Posted June 24, 2009
cauliflower1© ALEX CARRILLO

I had a craving last night.

And with the Sun and Moon both in need-to-have-your-needs-fulfilled Cancer, thankfully that which I had a craving for was in clear sight.

Located bottom left, tucked nicely away in crisper drawer of our just-cleaned refrigerator, there it was. The cauliflower.

Now, I should be more clear. I wasn’t just yearning for cauliflower prepared any which way. In fact, raw cauliflower—a staple of crudite platters nationwide—is just not my personal cup of tea. Since that was the way I knew this vegetable when I was growing up, it took until I was in my 20s—the time I began to hone my stir-fry skills and saw how heat could transform the flavor of this vegetable—that I began to enjoy cauliflower.

But truly my love affair with it didn’t develop until I discovered the alchemical magic that occurred when its little white florets met its compadres of a casserole dish and a 400F oven. It is roasted cauliflower about which I swoon. That’s because roasting brings out qualities in cauliflower— a caramelized sweet flavor and amazing buttery texture—which, upon reflection of this vegetable in raw form, you wouldn’t think really existed.

But trust me, it does, and it was a desire for roasted cauliflower that in pure Plutonian fashion caught my attention and wouldn’t let go. Before I share with you how to prepare this delightful dish, I want to detour for a moment and extol another aspect of this vegetable—its nutrition and health benefits.

Cauliflower is a member of the much-lauded Brassica family of vegetables, making it a cousin of broccoli, kale, collards, cabbage, and other crucifers. In addition to a common geneology, what these foods share is their being a repository of health-promoting sulfur-containing phytonutrients. These nutrients, known as glucosinolates, aid the liver in its ability to detoxify chemicals and compounds like estrogen. This is one reason why researchers, public health organizations, and healthcare practitioners suggest eating several weekly servings of Brassica vegetables as a part of a cancer-preventive diet.
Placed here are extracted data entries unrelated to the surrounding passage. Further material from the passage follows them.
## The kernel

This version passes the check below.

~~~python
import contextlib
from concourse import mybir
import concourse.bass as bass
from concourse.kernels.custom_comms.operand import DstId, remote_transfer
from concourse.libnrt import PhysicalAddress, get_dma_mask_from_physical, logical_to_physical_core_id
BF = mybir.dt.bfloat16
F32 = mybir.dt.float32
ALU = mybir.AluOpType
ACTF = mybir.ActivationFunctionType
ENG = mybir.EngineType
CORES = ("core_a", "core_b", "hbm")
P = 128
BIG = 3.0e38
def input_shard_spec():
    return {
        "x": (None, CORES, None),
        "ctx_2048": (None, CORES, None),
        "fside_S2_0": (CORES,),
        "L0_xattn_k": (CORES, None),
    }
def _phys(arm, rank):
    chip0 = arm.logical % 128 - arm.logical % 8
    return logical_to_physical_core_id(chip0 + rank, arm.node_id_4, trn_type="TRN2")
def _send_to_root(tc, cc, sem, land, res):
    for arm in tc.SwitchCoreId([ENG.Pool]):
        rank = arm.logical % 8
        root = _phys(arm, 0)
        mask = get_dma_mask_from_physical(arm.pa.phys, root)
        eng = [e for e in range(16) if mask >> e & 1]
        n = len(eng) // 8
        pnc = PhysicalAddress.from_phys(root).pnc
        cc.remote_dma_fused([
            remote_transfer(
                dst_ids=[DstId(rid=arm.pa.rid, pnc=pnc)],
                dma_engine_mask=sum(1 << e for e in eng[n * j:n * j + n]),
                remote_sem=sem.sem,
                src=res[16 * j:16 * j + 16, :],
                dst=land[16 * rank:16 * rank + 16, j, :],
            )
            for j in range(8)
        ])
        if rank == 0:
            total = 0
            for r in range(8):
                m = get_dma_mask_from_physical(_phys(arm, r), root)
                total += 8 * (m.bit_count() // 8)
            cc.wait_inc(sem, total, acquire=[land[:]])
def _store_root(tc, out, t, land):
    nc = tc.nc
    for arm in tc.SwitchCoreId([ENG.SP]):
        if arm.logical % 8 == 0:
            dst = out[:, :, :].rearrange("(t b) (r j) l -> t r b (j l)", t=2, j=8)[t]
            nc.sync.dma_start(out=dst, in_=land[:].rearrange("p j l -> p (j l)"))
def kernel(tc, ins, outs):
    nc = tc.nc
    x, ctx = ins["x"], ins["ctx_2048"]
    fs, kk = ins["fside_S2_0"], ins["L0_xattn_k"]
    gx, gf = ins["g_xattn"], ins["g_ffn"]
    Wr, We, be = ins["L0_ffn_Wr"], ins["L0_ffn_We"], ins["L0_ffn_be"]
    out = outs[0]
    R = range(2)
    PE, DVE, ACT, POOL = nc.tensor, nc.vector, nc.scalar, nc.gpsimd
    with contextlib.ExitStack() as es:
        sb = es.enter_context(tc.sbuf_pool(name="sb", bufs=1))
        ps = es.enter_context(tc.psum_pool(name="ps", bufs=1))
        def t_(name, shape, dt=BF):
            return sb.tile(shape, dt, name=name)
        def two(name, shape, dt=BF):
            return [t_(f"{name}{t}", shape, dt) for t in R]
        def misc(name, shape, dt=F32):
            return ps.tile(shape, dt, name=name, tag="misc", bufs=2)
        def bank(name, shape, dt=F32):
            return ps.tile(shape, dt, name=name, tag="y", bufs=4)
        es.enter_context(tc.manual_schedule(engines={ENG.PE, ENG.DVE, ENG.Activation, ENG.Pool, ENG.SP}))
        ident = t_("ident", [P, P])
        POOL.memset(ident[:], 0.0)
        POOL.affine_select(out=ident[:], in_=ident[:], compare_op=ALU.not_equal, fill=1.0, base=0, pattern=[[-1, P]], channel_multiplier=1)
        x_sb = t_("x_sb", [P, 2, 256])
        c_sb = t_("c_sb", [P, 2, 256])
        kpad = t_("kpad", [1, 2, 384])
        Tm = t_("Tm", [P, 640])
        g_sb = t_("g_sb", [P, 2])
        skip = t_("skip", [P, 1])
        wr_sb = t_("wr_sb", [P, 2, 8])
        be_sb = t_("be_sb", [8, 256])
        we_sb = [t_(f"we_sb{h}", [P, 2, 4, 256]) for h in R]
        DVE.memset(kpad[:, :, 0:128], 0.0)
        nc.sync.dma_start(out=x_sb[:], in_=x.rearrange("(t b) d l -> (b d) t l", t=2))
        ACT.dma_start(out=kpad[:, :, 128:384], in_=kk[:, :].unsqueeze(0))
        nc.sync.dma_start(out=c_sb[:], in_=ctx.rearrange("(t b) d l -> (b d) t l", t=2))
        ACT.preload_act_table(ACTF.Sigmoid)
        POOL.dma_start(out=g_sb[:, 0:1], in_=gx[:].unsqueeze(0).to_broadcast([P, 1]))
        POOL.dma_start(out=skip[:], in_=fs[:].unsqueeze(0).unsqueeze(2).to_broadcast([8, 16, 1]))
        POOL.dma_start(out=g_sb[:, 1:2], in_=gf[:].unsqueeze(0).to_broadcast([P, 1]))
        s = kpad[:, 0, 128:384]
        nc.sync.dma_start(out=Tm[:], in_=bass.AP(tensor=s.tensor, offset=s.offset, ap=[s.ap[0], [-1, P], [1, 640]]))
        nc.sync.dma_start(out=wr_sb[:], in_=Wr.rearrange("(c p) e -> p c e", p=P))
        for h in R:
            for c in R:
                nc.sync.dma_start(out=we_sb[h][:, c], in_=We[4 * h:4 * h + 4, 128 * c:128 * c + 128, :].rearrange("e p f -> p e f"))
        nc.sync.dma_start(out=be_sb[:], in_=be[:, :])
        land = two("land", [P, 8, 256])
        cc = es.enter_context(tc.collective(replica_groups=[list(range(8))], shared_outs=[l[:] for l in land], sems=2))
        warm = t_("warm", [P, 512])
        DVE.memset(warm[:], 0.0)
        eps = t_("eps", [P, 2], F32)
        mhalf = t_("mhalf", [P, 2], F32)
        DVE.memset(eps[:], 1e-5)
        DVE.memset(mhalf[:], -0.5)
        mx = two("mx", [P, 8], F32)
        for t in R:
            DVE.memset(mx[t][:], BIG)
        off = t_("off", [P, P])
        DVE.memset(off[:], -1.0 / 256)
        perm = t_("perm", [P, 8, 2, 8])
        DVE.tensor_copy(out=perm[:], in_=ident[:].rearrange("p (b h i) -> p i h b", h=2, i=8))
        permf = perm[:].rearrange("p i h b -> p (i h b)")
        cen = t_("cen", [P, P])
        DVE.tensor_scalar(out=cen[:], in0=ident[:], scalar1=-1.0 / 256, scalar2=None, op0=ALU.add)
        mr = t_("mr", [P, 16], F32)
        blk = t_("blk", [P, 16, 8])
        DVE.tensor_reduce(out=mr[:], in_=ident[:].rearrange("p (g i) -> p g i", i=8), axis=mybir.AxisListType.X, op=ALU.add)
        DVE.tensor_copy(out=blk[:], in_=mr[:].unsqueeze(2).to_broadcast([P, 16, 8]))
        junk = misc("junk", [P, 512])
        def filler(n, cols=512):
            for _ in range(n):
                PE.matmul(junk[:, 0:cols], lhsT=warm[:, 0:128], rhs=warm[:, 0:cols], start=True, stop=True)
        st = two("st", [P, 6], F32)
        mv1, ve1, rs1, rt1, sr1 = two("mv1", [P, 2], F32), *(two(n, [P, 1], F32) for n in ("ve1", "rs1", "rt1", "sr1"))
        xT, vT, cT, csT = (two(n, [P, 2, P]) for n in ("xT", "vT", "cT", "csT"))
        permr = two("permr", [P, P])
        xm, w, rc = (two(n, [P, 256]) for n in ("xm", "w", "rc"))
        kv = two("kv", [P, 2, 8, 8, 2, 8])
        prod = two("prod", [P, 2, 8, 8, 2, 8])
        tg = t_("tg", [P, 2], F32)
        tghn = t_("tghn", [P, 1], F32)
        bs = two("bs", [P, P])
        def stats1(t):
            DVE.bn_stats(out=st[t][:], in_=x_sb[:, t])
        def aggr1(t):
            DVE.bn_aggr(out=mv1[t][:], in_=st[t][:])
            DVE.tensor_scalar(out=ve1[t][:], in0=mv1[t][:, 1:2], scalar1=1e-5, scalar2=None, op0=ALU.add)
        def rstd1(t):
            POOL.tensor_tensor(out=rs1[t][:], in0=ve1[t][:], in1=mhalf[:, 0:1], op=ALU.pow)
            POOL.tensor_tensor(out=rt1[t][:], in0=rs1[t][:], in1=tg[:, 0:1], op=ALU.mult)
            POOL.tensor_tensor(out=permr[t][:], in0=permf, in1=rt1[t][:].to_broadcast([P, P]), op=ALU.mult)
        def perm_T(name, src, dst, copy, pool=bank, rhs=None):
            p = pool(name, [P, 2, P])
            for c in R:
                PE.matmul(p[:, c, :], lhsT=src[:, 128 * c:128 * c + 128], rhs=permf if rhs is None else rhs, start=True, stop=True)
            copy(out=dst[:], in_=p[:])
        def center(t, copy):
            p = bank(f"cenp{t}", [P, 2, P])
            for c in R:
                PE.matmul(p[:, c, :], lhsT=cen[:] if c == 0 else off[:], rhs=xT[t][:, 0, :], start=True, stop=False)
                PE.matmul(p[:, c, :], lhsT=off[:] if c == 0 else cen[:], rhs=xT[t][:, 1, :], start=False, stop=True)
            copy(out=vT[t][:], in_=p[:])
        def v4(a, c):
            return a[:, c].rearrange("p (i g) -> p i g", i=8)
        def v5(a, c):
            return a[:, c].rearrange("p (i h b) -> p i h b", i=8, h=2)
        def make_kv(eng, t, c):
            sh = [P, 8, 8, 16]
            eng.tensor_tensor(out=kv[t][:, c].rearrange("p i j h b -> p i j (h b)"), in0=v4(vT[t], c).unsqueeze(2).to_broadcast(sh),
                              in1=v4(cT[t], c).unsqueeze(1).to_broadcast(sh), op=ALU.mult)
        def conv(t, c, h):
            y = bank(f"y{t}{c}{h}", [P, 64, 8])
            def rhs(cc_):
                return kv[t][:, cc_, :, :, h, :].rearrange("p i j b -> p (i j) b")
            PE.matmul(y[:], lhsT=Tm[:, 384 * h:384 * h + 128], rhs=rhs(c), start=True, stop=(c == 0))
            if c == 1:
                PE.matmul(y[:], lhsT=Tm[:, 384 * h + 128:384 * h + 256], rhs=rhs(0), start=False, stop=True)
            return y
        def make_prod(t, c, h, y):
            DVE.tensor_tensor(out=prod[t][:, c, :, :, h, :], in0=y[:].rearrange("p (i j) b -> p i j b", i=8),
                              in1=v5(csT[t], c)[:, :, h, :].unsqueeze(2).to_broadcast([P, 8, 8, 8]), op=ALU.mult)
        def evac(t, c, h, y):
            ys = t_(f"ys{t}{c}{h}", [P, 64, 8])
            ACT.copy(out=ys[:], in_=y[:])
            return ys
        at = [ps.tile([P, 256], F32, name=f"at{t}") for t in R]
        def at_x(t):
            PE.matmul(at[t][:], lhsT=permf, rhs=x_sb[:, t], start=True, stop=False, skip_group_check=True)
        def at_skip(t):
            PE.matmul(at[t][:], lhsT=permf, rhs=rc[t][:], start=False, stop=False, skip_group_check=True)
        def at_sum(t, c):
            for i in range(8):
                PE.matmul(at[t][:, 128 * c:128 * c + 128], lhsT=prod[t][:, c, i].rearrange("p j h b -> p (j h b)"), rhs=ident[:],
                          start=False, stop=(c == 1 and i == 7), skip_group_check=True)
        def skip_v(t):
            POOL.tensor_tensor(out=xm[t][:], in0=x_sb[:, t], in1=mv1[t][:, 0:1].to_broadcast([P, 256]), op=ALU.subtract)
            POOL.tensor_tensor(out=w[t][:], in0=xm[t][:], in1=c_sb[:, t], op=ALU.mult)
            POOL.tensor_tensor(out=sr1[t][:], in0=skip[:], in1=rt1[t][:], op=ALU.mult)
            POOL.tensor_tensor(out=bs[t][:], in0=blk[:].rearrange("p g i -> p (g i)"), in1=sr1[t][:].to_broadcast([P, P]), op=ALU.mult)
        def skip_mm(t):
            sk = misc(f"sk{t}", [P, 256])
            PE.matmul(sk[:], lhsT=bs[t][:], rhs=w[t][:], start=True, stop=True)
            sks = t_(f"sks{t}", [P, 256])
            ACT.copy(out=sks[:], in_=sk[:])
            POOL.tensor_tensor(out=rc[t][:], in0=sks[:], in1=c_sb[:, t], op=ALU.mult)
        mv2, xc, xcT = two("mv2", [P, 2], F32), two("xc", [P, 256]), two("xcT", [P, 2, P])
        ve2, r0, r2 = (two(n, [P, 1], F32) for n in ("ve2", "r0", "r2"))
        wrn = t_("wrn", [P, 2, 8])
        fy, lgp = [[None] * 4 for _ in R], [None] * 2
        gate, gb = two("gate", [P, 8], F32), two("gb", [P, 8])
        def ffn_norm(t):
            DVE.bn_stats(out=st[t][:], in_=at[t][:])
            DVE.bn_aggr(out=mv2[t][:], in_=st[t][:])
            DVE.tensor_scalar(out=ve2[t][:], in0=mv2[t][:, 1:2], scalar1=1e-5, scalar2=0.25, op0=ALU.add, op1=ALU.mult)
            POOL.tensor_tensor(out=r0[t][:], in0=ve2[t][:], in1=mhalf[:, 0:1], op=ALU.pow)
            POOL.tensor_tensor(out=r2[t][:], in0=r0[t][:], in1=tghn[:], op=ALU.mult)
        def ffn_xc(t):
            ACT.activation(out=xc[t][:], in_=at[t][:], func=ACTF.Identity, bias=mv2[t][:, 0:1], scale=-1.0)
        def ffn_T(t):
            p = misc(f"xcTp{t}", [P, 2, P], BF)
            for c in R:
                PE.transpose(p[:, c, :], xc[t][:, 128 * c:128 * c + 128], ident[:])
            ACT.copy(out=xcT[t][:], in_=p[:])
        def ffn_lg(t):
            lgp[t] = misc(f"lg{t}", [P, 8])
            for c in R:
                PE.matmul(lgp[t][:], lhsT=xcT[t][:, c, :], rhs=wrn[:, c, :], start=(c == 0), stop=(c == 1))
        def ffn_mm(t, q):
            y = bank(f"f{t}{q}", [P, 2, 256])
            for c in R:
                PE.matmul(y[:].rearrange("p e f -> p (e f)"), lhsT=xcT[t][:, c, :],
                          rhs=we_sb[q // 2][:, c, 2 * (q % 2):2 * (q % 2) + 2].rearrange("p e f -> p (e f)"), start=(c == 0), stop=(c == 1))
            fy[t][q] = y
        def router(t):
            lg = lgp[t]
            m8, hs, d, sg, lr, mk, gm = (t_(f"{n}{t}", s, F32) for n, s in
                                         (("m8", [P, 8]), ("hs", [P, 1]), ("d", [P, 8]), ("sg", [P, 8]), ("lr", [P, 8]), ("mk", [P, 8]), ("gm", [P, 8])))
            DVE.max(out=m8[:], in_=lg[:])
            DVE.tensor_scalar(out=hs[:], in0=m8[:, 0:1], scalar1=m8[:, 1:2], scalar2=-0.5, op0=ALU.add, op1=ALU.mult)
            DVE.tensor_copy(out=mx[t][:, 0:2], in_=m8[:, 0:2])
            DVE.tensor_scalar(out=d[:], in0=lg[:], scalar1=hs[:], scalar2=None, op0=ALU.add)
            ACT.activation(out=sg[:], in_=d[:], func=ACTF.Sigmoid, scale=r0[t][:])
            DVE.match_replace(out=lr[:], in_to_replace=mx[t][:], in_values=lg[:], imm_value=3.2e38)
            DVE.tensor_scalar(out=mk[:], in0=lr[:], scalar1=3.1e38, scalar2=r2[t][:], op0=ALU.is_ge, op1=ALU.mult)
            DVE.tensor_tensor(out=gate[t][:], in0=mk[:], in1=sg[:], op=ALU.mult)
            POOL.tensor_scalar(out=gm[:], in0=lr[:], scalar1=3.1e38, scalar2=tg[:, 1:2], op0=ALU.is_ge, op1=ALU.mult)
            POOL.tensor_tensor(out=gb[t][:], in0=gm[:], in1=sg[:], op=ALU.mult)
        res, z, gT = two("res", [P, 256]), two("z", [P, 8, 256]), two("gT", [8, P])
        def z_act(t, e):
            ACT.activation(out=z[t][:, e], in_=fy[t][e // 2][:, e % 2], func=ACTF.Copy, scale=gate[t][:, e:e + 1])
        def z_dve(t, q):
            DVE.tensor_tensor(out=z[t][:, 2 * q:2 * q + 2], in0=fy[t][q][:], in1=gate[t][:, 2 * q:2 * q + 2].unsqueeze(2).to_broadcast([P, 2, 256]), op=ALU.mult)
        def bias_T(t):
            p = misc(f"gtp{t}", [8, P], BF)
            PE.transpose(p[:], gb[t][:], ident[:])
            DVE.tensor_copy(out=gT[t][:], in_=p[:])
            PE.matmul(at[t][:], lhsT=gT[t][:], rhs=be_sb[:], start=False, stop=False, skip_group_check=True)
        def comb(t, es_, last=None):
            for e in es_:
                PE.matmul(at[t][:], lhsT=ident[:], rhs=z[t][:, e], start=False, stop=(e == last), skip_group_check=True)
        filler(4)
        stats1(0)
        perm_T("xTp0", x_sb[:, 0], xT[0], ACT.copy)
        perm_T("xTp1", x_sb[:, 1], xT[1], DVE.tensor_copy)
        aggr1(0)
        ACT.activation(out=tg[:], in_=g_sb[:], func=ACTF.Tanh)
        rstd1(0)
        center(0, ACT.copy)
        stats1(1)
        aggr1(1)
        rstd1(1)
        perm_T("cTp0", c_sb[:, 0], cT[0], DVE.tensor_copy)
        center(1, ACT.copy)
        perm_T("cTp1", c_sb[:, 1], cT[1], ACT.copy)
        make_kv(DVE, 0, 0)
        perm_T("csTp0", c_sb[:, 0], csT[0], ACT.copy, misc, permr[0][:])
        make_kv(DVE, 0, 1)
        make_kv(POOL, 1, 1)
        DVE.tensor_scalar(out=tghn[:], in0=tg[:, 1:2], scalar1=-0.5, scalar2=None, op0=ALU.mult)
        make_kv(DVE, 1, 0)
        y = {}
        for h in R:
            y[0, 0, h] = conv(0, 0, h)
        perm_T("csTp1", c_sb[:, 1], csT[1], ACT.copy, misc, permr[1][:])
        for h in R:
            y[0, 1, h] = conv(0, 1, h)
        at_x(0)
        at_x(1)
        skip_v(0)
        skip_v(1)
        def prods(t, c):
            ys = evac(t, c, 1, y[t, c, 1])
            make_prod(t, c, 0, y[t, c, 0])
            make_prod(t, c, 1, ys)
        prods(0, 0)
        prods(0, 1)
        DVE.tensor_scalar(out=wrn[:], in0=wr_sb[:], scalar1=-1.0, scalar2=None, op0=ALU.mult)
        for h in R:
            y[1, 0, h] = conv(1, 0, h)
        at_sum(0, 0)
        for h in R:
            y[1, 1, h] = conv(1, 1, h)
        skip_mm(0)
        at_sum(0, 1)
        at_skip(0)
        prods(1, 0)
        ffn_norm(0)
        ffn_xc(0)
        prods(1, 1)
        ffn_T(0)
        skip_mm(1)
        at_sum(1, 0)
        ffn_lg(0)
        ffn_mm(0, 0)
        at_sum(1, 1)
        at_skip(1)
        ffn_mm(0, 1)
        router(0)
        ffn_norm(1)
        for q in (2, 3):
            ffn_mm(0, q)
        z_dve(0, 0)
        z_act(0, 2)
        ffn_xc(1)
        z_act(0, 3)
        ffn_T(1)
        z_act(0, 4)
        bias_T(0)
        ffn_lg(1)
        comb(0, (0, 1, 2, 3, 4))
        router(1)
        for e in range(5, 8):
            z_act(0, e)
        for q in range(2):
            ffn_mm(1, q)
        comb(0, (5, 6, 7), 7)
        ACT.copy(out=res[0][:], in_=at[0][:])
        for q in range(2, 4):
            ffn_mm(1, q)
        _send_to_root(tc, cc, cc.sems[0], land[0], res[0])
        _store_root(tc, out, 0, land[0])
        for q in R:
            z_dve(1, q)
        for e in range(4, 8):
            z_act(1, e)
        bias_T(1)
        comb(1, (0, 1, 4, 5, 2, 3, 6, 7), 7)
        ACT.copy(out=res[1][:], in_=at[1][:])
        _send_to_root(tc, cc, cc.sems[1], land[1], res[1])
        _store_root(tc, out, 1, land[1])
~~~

In addition to these phytonutrients, it is also concentrated in vitamin C, with one cup cooked cauliflower providing about 90% of the Daily Value for this immune-supporting nutrient. It’s also a good contributor of folate, fiber, and vitamin B6. Plus, if you’re looking for a food that will satisfy hunger without costing you too many calories, cauliflower fits the bill, with one cup containing about 25 calories.

Roasting Cauliflower: A Recipe

There are many ways to prepare roasted cauliflower. You can roast the whole cauliflower, cut it into slices, or divide it into small floret pieces. It was the latter approach that I used last night. Read More…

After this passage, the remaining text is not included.